* _Exercise_
Below are records; report the number of lines among them that include the word "scatter", and nothing further.

────────────────

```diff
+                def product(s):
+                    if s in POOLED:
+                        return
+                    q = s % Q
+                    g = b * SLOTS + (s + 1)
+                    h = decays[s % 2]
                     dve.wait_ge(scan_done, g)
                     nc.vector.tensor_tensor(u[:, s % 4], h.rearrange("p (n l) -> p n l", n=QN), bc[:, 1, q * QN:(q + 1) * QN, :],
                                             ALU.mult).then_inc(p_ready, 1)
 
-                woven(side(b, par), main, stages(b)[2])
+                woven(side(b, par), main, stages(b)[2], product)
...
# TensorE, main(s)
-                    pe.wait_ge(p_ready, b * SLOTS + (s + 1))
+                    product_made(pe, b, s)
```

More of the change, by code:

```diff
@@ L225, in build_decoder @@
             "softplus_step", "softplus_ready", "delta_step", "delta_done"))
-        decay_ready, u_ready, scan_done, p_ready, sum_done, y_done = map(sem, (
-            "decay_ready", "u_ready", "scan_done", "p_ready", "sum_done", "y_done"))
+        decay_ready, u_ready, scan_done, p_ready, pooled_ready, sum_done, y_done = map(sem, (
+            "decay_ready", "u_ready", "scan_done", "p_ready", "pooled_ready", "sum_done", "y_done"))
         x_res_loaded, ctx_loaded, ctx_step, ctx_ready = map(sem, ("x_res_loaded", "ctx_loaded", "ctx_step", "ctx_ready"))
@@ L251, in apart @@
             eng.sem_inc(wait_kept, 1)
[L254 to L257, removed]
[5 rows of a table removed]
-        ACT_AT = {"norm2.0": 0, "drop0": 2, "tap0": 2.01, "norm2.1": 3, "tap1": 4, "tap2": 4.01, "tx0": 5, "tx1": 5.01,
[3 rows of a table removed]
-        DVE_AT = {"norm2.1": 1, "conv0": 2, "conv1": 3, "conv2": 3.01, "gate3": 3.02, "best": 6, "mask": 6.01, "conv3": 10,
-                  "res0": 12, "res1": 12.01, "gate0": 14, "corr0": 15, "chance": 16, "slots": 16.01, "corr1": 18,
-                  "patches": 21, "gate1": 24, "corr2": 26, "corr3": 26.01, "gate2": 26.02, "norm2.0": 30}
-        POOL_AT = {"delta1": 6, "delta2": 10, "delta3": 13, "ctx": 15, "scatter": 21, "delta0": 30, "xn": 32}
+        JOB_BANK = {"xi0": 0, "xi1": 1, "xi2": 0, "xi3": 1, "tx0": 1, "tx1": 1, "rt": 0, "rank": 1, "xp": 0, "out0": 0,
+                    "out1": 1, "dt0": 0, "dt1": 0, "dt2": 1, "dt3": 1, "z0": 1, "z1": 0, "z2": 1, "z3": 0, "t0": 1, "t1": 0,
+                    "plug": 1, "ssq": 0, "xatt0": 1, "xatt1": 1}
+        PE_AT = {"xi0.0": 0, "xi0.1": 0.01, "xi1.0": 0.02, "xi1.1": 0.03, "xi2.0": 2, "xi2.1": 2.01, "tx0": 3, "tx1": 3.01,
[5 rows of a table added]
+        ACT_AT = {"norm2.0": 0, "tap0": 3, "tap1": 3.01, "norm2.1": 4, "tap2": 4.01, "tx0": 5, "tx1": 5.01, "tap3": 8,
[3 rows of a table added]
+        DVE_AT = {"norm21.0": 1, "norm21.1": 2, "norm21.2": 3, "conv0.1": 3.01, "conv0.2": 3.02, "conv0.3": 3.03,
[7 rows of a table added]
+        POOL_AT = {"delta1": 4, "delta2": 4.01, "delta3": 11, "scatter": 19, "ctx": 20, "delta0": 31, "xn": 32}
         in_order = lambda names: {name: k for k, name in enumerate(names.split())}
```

────────────────

* _Solution_
2